- Opening Delimiter -

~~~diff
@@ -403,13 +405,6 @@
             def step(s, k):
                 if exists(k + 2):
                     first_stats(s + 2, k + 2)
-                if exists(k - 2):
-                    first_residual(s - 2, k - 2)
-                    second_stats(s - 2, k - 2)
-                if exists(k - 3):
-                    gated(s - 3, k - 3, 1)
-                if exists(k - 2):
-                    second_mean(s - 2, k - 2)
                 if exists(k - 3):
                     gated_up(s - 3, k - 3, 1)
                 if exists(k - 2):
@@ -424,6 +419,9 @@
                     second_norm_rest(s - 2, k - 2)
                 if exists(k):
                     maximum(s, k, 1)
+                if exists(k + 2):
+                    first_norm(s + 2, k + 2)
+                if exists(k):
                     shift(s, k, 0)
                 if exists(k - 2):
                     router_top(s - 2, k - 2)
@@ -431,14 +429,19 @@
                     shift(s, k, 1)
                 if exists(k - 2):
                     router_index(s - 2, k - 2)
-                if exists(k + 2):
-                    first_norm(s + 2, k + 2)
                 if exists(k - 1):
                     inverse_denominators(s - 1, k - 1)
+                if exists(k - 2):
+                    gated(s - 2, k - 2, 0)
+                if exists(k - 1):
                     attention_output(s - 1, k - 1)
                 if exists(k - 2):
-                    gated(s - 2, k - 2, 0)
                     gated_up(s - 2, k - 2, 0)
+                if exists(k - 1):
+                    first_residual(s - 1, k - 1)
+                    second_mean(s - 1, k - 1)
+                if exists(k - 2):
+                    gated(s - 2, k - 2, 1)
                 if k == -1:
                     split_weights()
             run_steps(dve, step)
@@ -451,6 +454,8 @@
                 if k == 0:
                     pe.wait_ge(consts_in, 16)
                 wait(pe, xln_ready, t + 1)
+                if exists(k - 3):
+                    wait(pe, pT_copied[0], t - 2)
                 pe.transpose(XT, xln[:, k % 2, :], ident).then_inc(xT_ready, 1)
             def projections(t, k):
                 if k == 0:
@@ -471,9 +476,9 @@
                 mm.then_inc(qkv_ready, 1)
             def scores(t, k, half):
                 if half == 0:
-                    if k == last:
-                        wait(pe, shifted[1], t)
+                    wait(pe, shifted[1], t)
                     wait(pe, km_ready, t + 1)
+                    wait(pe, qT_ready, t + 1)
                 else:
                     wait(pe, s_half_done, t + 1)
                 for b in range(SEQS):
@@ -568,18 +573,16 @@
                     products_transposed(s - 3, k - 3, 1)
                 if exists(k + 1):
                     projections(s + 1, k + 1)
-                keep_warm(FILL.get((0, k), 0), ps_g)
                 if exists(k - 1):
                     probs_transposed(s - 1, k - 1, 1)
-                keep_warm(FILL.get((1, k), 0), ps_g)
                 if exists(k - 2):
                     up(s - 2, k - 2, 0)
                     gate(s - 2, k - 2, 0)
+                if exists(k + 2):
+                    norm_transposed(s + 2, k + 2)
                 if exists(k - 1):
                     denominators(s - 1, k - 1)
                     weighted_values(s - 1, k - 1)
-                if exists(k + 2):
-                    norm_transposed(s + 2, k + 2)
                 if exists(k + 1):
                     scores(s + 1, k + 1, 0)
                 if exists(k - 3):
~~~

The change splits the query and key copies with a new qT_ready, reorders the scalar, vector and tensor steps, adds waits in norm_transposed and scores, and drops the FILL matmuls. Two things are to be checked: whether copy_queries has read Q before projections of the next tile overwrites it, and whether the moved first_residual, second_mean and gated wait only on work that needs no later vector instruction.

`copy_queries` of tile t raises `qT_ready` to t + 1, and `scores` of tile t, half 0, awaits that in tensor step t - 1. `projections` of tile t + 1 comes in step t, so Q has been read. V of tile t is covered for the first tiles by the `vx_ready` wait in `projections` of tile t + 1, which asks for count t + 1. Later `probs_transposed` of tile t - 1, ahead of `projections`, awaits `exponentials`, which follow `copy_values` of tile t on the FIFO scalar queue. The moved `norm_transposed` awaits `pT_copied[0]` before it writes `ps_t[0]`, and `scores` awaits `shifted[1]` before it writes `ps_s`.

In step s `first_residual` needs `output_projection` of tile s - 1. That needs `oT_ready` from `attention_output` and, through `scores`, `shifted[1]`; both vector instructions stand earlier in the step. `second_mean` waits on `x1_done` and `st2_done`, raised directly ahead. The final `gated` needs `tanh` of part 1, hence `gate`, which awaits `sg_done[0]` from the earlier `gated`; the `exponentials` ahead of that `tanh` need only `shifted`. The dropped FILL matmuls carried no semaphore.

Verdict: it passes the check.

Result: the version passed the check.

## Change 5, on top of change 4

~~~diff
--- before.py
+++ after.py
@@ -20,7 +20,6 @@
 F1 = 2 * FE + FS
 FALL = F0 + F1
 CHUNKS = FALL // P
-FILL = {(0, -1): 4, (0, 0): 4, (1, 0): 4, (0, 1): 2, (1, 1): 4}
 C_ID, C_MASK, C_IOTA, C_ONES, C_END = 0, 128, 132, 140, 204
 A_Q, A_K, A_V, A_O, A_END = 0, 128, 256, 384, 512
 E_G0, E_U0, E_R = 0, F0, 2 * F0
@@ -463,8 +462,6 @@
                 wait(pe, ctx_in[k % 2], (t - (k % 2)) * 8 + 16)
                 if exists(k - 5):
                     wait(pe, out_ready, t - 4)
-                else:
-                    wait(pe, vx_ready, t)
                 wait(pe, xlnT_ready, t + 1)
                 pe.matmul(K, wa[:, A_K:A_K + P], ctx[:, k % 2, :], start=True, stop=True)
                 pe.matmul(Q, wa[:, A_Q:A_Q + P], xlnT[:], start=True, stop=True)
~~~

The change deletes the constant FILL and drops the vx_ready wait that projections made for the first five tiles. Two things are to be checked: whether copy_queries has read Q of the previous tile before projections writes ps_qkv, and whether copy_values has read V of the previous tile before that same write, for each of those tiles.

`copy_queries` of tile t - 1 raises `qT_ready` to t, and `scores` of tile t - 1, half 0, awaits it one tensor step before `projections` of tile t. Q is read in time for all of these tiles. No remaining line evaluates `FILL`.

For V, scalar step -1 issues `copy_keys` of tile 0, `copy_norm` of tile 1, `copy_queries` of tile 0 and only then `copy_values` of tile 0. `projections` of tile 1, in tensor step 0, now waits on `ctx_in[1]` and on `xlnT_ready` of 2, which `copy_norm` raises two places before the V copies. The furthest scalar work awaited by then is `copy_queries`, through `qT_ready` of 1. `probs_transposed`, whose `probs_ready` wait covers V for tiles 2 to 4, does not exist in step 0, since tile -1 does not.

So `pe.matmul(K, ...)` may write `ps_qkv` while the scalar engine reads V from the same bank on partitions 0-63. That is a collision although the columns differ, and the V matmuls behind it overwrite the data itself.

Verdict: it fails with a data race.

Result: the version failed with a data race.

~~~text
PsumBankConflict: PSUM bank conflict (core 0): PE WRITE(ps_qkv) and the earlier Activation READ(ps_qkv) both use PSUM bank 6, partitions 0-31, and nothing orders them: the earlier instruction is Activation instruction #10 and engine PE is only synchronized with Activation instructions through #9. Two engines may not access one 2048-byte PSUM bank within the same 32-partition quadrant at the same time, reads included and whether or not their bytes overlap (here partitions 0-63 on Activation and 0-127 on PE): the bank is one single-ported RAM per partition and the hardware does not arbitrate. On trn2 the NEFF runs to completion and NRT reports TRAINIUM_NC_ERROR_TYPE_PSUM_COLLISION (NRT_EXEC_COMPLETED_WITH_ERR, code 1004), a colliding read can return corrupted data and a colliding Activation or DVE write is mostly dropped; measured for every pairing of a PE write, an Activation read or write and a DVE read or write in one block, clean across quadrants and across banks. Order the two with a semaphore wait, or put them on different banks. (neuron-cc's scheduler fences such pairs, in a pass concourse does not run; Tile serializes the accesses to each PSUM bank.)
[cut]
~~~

- Closing Delimiter -

Assigned task:
The answer is every line in the data where the word "vector" appears.

Answer below:
The change splits the query and key copies with a new qT_ready, reorders the scalar, vector and tensor steps, adds waits in norm_transposed and scores, and drops the FILL matmuls. Two things are to be checked: whether copy_queries has read Q before projections of the next tile overwrites it, and whether the moved first_residual, second_mean and gated wait only on work that needs no later vector instruction.
In step s `first_residual` needs `output_projection` of tile s - 1. That needs `oT_ready` from `attention_output` and, through `scores`, `shifted[1]`; both vector instructions stand earlier in the step. `second_mean` waits on `x1_done` and `st2_done`, raised directly ahead. The final `gated` needs `tanh` of part 1, hence `gate`, which awaits `sg_done[0]` from the earlier `gated`; the `exponentials` ahead of that `tanh` need only `shifted`. The dropped FILL matmuls carried no semaphore.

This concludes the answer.